Вильгельм вошел и поневоле удивился, увидев на стенах, вместо изображений живого тела, как в первой зале, исключительно анатомические сечения; вылепленные, как видно, из воска или подобного ему материала, они, благодаря свежей окраске, ничуть не отличались от только что изготовленных препаратов.

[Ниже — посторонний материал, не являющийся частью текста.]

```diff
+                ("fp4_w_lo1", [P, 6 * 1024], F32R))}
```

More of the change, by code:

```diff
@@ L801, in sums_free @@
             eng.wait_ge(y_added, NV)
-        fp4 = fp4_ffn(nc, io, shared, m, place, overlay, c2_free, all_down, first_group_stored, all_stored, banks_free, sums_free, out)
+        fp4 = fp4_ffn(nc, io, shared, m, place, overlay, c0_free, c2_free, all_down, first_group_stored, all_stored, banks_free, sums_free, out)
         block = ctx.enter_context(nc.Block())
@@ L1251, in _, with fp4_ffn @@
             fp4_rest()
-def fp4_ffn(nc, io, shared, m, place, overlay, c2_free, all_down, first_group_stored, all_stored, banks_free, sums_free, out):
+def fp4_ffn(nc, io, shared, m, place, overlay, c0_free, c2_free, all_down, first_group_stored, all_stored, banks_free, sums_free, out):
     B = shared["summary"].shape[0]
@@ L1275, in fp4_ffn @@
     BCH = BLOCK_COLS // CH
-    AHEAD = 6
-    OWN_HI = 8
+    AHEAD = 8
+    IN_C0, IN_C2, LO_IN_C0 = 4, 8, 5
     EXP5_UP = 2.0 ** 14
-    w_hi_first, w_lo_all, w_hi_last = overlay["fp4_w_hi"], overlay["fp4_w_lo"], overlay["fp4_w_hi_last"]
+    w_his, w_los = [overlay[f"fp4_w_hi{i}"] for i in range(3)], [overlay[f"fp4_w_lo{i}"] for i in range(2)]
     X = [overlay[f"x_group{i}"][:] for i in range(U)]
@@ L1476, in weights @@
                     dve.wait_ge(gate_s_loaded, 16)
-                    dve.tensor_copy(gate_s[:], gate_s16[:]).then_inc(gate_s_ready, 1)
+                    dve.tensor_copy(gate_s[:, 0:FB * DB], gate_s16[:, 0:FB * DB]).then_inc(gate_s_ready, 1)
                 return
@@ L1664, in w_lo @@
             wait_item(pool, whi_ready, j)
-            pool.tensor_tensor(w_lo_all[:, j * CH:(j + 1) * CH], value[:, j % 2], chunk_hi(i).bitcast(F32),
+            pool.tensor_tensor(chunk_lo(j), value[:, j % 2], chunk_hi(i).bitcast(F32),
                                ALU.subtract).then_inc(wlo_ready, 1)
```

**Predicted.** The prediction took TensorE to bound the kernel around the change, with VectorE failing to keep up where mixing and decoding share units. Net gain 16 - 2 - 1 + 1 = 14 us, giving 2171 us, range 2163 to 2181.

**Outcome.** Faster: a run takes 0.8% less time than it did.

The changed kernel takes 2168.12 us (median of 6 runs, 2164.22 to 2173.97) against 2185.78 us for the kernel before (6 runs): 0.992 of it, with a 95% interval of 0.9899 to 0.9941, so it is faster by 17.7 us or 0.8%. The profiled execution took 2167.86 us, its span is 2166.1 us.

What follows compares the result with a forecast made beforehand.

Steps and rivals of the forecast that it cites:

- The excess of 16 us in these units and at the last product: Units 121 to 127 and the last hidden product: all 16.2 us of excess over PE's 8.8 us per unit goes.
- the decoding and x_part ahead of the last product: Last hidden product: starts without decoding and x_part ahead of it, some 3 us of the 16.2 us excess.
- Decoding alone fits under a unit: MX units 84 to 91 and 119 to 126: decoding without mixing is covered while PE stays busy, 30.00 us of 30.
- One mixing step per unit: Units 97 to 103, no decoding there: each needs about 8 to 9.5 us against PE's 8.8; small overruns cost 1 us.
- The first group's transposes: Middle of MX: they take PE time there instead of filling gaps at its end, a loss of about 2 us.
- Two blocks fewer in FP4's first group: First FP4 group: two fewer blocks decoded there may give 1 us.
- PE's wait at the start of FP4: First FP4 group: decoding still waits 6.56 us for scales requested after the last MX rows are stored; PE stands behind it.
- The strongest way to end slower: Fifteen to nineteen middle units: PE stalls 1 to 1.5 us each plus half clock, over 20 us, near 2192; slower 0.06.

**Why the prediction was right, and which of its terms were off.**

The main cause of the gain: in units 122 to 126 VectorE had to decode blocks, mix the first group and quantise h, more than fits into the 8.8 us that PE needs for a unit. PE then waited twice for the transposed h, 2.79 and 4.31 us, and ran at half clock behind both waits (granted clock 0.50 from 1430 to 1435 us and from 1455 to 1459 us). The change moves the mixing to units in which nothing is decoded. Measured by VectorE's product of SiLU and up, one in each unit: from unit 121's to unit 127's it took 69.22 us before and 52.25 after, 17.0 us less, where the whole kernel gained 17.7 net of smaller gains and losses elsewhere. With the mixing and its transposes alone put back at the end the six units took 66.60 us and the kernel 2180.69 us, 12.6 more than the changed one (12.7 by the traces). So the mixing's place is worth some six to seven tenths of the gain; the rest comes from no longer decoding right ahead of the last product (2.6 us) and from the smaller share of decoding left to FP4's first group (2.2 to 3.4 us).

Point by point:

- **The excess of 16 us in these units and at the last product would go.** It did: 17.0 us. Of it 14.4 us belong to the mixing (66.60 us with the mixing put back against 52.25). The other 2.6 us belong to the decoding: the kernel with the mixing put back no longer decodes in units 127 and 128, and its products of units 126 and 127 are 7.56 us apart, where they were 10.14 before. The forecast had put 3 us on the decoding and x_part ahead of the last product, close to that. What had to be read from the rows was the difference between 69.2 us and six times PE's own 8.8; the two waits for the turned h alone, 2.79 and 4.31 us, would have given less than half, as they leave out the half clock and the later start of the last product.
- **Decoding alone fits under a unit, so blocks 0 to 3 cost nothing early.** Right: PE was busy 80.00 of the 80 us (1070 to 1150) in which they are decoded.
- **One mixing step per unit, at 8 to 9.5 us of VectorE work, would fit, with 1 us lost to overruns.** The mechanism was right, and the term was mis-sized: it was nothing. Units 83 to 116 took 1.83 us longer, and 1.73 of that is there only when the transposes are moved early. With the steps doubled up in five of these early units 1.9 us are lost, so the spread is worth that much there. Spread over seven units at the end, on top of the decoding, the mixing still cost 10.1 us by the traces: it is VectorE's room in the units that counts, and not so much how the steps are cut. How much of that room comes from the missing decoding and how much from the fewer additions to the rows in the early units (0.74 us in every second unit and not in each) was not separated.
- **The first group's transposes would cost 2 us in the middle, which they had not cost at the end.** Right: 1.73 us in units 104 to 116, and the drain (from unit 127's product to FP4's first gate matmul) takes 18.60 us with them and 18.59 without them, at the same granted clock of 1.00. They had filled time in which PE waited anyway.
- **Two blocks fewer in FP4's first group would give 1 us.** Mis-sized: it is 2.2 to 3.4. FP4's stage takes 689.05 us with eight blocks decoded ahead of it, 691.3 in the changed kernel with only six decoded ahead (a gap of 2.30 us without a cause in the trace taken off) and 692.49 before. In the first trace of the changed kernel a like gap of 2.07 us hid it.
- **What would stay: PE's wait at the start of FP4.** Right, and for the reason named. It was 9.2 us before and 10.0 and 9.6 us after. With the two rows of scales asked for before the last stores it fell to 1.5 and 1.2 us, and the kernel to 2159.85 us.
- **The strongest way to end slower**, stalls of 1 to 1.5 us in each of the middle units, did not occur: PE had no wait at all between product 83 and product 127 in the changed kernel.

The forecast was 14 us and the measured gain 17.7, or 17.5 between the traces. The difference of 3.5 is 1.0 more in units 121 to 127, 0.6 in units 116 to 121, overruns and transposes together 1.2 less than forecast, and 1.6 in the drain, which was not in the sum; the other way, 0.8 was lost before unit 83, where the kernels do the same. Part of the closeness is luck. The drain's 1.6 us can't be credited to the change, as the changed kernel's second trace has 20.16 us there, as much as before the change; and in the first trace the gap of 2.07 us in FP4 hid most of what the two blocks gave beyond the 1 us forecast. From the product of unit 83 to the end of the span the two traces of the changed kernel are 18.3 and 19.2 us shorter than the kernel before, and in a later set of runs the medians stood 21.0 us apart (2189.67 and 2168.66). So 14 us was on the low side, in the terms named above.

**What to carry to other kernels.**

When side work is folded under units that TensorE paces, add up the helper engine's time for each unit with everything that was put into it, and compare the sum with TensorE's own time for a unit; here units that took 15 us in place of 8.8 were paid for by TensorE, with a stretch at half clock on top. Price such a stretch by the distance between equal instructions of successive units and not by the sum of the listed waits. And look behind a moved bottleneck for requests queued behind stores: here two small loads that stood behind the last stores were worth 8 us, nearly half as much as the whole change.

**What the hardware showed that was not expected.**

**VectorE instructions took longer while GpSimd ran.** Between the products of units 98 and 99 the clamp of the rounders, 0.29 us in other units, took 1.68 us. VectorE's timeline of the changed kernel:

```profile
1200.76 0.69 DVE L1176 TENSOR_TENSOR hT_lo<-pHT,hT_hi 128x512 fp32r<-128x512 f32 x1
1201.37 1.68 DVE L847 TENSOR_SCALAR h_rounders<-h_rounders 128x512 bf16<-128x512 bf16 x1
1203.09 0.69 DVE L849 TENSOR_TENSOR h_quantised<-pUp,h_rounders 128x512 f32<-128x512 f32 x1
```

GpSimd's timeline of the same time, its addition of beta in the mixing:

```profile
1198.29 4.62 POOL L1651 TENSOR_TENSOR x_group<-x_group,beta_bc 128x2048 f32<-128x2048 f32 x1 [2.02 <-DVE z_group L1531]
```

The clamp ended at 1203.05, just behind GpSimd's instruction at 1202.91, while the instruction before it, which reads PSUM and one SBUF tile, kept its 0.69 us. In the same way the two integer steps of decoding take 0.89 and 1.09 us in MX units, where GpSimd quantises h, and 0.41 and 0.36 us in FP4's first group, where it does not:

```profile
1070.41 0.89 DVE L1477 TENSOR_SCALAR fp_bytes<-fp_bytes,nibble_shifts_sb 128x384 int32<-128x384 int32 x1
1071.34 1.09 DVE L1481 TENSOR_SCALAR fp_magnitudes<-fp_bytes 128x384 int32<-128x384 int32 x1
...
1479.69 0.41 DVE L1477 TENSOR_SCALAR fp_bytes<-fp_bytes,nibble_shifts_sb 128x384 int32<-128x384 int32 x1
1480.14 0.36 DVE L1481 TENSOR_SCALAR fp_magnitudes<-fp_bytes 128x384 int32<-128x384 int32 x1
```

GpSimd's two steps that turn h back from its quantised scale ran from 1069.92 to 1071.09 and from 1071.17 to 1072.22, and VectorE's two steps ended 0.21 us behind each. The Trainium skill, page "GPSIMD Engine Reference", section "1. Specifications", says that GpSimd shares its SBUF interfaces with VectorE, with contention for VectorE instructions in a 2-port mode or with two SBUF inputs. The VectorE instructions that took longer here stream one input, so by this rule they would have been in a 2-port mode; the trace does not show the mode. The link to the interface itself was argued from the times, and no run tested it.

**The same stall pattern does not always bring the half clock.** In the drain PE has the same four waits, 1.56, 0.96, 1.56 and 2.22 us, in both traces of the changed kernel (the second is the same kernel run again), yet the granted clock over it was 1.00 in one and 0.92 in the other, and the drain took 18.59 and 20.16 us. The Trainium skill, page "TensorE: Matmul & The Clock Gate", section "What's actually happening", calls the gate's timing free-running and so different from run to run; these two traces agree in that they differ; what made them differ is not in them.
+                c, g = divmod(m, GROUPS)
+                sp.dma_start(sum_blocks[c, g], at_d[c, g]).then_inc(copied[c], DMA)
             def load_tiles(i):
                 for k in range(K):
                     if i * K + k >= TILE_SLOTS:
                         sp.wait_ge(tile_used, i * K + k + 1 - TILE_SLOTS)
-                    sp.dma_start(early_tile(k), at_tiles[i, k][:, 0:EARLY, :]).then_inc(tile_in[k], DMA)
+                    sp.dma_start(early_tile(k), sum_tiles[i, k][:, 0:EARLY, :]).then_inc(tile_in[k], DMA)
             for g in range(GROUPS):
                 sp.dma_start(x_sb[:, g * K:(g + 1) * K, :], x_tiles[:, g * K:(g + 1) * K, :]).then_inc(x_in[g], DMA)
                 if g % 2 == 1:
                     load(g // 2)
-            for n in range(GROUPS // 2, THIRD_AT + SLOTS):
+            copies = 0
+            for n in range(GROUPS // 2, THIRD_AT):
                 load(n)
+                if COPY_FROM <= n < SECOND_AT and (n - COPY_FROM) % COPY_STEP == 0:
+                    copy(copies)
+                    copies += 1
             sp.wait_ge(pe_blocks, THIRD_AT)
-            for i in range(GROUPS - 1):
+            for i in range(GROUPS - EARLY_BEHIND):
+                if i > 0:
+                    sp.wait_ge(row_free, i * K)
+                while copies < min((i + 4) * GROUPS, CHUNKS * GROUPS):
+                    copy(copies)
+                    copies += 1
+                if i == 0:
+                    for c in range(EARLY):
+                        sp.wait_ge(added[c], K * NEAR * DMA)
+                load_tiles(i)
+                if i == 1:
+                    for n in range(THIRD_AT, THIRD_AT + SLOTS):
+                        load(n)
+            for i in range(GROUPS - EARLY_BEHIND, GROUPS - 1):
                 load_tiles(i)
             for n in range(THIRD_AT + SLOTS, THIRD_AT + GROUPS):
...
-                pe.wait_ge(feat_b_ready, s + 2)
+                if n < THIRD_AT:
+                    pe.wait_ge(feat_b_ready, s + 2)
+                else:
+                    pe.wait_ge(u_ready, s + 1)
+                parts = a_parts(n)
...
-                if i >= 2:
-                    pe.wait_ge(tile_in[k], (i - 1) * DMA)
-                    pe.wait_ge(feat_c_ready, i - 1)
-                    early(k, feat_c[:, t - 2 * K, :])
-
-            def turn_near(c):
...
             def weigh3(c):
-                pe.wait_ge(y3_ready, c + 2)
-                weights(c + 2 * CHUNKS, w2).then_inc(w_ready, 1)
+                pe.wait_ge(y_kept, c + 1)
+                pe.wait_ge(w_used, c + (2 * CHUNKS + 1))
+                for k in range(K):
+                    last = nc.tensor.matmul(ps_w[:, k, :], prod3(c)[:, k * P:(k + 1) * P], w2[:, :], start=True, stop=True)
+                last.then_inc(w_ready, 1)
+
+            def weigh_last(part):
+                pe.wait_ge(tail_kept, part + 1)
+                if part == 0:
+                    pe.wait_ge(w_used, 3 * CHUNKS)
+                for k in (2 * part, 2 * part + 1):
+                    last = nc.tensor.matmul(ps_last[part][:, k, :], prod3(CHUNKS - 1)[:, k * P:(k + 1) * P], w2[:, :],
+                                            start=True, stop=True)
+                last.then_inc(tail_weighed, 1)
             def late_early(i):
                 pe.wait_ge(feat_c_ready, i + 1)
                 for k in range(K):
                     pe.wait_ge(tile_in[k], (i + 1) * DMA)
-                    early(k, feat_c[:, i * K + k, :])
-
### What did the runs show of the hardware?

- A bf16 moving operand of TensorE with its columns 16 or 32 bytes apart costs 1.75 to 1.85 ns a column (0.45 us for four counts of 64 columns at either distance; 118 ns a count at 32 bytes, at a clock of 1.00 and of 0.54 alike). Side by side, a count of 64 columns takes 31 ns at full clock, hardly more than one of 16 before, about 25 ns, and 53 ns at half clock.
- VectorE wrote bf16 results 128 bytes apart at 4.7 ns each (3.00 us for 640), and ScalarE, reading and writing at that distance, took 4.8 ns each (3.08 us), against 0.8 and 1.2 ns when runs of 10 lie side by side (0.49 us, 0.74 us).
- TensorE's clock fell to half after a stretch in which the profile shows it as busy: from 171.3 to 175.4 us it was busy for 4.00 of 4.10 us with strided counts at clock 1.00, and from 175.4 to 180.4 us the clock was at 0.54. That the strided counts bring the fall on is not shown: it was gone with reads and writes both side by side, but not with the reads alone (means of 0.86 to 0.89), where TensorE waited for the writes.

— Здесь, мой друг, — сказал художник, — здесь вы видите драгоценные заменители всему тому, что мы, ко всеобщему неудовольствию, а порой и сами испытывая отвращение, старательно готовим, — затем только, чтобы оно или истлело, или, сохраняясь, было мерзко. Этим делом я принужден заниматься втайне, — ведь вы и сами наверняка слышали, с каким пренебрежением о нем говорят прозекторы по ремеслу. Я не даю сбить себя с пути и изготовляю то, что со временем получит огромное значение. Прежде всего хирург, если он возвысится до понимания пластики тела, сможет наилучшим образом прийти на помощь вечно творящей природе при всяком повреждении, да и любому врачу такое понимание поможет усовершенствоваться в своем деле. Впрочем, не будем тратить слов. Вы сами скоро убедитесь, что большему можно научиться, строя, нежели расчленяя, соединяя, нежели разъединяя, оживляя умершее, нежели дальше его умерщвляя. Короче говоря, не хотите ли вы стать моим учеником?